Snake crossing the road, @4ft

Life on the Real Desert: Snakes Alive


Snake crossing the road, @4ft
On the way to town today I came across a lady on the “main road” out of the estate. Standing by the side of the paved surface, clutching a hoe, she moved toward the center of the street and waited for me to approach on my bike.

“You could have crossed over,” I said, “It will take me ages to get to you.” This as I slowly moved toward the stationary gardener. It was my impression that she was heading to the desert on the other side of the road.

“Is that a rattler?”

The question caused me to turn, as I had passed her already, and head back to where she stood. “Careful, he’s right there,” she pointed to the rock and cactus frontage of the lot to my right. I looked but saw nothing that resembled any sort of desert creature. Stopping and dismounting I walked to where she was and turned to follow her pointing finger.

In the shadow of the property’s boundary fence, the long serpent was contentedly stretched out and occasional flicks of its tongue tested the air as it relaxed in the shade. It was well over four feet in length and unperturbed by all the attention. Whilst we discussed what sort of snake it was, the thing began to slowly move along in the shade.

Several attempts were made to photograph the placid creature but the shadows he, or she, stubbornly clung to, made it difficult. While we stood about taking snaps with mobile phones (cell phones) and deciding that the lack of rattles meant that it was not a rattlesnake, other folks from the area congregated to look at the traveler.

Snake in the shade
Do I look bovvered?

The calm snake, which a friend has guessed might be a Pacific gopher snake, moved into the hard pan after traversing a long stretch of fence line.

Snake in the shade.
The Snake-Fence.

This is the first live snake I’ve come across. The only other one was dead hit, apparently, by a car on the road running parallel to the highway. Red and grey and not rattles either, I still have no idea what sort of snake it was. The visitor also was the first creature that moved slow enough for me to take a picture of.

Yesterday I saw a kangaroo rat nimbly hopping across the vacant lot across the street from my home. It was huge and, for a rat of any kind, cute. Bold as brass, it ignored me completely and headed for a huge cactus with yellow “roses” on it. He, or she, disappeared as I got closer and despite standing there for a while it did not reappear.
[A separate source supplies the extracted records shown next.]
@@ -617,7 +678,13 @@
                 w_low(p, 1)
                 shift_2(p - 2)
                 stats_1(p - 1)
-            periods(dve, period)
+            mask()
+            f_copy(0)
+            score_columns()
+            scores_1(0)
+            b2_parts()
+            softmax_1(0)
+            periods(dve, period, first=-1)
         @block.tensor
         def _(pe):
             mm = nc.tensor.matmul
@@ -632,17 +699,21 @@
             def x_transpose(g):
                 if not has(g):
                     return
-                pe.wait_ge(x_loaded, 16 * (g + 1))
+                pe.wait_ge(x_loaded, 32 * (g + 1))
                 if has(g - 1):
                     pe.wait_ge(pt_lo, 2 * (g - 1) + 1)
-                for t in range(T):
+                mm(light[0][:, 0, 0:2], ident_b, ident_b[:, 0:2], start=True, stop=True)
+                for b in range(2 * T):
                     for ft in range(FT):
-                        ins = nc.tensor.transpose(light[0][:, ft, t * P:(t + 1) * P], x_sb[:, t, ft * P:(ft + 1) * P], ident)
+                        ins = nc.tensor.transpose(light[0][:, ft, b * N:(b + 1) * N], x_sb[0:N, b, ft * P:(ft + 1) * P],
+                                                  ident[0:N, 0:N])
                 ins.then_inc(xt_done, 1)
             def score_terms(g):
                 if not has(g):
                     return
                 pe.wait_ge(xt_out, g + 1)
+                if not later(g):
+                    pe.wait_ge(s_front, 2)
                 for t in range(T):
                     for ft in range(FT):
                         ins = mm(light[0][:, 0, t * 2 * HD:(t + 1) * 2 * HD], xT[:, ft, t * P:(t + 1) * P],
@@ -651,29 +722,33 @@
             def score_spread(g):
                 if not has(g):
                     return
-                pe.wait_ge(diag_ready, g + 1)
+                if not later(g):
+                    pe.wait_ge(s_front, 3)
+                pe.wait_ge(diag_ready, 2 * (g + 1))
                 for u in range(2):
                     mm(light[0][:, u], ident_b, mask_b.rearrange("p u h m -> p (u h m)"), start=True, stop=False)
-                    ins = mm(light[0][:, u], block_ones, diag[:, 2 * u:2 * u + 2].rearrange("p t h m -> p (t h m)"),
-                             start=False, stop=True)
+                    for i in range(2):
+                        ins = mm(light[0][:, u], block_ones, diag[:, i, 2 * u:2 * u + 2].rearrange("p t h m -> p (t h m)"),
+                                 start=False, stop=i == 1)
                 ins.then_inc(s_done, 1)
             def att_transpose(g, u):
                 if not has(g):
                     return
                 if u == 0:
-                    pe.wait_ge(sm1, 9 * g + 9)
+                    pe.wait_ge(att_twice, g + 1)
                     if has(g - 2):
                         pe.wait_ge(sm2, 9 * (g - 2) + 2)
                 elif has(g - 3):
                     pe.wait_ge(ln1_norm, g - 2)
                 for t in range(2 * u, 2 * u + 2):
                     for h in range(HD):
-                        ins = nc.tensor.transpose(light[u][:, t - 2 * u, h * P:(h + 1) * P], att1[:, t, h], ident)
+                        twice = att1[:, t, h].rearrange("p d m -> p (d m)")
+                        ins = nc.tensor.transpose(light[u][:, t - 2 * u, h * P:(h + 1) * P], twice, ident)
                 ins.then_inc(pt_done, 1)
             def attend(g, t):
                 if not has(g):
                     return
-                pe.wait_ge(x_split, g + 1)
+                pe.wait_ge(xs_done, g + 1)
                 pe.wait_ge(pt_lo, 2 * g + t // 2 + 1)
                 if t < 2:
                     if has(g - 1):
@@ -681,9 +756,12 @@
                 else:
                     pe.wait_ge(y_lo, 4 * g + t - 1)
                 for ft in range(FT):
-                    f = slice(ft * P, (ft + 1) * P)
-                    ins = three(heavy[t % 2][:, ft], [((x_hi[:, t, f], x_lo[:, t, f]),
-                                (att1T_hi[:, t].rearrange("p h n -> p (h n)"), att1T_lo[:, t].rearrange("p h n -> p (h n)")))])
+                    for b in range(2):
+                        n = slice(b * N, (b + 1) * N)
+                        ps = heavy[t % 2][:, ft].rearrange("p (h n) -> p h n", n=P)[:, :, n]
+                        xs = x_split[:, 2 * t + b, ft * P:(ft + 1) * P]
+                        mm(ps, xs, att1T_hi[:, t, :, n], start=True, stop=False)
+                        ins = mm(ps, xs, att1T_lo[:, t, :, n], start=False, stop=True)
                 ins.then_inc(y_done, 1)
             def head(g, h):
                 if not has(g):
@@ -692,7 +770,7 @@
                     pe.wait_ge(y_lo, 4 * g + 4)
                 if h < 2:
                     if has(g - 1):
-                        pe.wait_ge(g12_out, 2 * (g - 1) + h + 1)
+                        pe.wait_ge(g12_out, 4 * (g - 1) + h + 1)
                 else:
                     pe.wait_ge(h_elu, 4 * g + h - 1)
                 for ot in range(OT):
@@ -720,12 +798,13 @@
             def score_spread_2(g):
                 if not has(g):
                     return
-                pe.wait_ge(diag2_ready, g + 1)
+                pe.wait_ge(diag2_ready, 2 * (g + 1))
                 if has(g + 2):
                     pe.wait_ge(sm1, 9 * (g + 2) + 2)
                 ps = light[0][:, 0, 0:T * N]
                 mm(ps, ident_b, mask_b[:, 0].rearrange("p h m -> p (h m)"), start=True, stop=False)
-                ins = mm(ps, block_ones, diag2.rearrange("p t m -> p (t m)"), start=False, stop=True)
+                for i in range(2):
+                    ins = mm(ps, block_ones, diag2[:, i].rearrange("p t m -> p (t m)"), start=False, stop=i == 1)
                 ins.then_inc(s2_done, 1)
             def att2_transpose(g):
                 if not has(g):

Not counting the time spent living in Las Vegas, Nevada, the last time I lived in a desert setting was in 1980 – 1982 in Alamogordo, New Mexico. I cannot remember too much about colors of flowers or seeing too many creatures scurrying about, but I do recall falling in love with the desert itself. White Sands was just down the road from my trailer and my first wife, along with our son, went out a few times to that amazing gypsum land.
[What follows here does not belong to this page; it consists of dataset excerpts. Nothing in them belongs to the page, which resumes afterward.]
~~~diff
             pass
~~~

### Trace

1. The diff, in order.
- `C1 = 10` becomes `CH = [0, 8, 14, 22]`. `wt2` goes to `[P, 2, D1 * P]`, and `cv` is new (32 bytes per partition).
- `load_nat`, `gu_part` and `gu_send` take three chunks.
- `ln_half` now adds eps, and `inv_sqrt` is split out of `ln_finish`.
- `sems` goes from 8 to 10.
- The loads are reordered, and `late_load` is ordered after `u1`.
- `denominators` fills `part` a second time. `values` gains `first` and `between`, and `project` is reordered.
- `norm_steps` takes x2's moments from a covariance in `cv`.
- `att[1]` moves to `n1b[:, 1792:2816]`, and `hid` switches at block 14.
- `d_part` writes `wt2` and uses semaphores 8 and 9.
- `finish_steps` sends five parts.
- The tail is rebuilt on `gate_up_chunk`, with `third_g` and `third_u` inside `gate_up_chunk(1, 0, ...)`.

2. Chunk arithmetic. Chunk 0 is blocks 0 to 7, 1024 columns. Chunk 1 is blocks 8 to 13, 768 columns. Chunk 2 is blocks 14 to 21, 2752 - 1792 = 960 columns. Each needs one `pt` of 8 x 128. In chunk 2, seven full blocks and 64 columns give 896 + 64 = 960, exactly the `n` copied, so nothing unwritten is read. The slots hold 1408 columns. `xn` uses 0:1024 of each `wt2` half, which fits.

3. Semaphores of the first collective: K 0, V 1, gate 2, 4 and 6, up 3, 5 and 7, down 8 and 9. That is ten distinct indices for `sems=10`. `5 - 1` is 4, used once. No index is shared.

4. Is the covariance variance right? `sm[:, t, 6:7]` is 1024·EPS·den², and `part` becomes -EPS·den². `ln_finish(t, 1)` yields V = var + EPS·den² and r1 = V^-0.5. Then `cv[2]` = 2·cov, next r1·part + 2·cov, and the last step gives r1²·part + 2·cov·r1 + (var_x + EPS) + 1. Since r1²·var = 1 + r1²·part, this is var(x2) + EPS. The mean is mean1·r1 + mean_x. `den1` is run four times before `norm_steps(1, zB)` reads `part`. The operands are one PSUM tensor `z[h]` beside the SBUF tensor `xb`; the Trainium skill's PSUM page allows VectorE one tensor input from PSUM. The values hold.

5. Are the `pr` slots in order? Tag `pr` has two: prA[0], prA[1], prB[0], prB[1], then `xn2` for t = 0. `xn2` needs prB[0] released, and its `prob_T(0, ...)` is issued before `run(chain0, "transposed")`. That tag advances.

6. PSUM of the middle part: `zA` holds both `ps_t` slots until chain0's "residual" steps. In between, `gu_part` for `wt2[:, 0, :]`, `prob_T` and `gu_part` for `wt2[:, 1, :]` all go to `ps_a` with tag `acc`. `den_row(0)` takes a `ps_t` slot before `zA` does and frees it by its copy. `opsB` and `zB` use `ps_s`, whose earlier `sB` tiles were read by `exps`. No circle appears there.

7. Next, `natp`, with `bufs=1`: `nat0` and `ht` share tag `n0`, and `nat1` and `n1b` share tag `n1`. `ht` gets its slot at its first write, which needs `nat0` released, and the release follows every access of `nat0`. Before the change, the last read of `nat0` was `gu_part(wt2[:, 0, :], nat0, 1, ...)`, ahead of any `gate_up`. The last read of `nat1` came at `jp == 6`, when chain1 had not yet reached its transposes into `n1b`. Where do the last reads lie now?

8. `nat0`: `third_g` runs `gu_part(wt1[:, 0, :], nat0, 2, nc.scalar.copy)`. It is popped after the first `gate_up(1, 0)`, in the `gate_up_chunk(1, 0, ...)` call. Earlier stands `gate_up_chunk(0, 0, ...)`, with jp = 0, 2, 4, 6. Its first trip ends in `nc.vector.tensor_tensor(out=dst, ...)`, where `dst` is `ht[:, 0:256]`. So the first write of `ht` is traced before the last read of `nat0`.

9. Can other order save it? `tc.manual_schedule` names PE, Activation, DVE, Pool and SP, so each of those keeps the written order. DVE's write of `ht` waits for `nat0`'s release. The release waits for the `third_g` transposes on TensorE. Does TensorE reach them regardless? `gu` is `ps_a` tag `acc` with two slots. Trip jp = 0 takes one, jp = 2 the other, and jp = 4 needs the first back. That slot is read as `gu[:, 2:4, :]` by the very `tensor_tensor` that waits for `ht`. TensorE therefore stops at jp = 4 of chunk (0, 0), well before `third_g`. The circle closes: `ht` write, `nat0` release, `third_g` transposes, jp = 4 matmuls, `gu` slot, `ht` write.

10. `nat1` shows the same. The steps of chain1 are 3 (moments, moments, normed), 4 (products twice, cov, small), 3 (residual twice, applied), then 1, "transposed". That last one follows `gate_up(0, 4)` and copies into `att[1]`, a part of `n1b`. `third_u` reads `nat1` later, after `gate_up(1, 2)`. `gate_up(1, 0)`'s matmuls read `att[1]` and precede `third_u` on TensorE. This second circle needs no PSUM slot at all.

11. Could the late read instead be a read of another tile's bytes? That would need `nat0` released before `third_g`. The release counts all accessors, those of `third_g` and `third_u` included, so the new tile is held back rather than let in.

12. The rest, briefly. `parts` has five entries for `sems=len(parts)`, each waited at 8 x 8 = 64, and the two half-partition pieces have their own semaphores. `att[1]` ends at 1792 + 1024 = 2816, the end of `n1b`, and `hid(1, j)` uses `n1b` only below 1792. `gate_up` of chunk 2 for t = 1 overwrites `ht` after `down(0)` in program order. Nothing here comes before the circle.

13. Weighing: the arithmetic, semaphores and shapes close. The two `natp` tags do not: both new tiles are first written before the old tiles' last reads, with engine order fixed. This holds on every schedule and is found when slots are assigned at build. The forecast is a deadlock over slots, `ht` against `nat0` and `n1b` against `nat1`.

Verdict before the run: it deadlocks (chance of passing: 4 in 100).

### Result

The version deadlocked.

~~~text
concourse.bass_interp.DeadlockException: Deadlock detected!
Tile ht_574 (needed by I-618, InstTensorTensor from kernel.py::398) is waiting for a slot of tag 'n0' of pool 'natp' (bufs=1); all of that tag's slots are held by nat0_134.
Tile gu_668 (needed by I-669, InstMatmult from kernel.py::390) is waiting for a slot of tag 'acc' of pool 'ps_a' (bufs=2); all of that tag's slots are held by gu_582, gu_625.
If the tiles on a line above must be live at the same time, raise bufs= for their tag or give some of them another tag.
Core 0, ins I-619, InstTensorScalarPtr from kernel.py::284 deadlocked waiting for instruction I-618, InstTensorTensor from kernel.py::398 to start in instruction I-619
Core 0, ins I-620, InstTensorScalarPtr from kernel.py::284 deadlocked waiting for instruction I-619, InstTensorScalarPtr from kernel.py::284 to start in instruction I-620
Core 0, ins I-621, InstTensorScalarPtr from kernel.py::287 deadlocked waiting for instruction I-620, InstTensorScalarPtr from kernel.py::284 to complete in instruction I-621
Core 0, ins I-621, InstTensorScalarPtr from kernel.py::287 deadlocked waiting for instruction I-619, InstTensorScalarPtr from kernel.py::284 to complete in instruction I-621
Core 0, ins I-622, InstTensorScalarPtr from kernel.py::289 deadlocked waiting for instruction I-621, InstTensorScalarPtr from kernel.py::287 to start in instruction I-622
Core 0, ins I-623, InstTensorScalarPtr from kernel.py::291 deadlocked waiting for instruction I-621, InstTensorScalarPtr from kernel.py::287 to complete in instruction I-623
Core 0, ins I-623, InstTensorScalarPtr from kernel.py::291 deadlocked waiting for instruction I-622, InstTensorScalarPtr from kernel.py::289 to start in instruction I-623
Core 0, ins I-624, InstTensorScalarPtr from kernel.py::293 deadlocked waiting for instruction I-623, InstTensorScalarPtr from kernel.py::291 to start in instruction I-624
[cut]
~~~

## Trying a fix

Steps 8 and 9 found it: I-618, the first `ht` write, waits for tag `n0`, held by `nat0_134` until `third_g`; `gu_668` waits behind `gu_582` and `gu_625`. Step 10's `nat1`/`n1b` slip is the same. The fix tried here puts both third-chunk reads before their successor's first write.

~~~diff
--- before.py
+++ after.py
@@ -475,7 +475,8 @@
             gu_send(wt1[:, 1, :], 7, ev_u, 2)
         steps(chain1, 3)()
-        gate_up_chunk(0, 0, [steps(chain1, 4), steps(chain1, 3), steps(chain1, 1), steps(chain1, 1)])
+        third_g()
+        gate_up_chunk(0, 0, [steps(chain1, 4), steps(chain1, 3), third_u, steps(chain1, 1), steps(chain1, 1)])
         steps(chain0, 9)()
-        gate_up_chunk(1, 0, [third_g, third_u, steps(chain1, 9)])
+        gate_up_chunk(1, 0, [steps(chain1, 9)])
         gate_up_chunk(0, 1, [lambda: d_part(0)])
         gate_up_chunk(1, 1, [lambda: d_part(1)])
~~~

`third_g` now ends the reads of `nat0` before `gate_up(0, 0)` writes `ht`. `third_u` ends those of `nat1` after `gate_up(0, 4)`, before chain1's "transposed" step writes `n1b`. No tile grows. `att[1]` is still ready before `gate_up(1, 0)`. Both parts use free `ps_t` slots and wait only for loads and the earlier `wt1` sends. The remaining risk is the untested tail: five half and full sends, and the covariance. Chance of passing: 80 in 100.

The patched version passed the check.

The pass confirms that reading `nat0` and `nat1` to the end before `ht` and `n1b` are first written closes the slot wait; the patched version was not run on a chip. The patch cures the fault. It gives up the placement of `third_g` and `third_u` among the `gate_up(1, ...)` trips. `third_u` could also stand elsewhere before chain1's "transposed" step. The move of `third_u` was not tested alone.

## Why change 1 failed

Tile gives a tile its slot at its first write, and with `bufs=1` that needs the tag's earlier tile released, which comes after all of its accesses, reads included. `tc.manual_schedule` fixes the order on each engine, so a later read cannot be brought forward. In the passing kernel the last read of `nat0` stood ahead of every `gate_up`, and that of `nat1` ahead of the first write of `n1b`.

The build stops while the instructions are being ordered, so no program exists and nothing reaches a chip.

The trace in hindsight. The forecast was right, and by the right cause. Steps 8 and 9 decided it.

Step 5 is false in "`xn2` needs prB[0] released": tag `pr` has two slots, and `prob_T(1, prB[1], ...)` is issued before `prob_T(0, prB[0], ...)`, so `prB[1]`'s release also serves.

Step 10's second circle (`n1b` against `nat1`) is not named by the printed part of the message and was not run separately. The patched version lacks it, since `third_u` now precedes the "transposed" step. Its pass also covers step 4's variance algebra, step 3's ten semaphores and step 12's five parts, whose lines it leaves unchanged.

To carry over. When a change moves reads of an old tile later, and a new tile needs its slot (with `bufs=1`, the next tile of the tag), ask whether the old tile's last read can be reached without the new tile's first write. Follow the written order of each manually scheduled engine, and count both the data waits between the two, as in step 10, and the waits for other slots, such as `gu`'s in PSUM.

The entire time I lived in England, the question of returning stateside was continually cropping up. I said, at the time, that only if I could live in the desert…

Yellow flowers on huge prickly pear cactus.
It’s the yellow rose of…Arizona…

Well, here I am. Living in the great Southwestern desert. The land of Billy the Kid, Apache warriors, the Navaho and Mojave. Each time I ride my bike into town my imagination runs riot. Reading about days gone by in the state, and the local area, fuels my trips of fancy. Wild west outlaws, larger than life characters and prospectors searching for personal riches reside in my mind.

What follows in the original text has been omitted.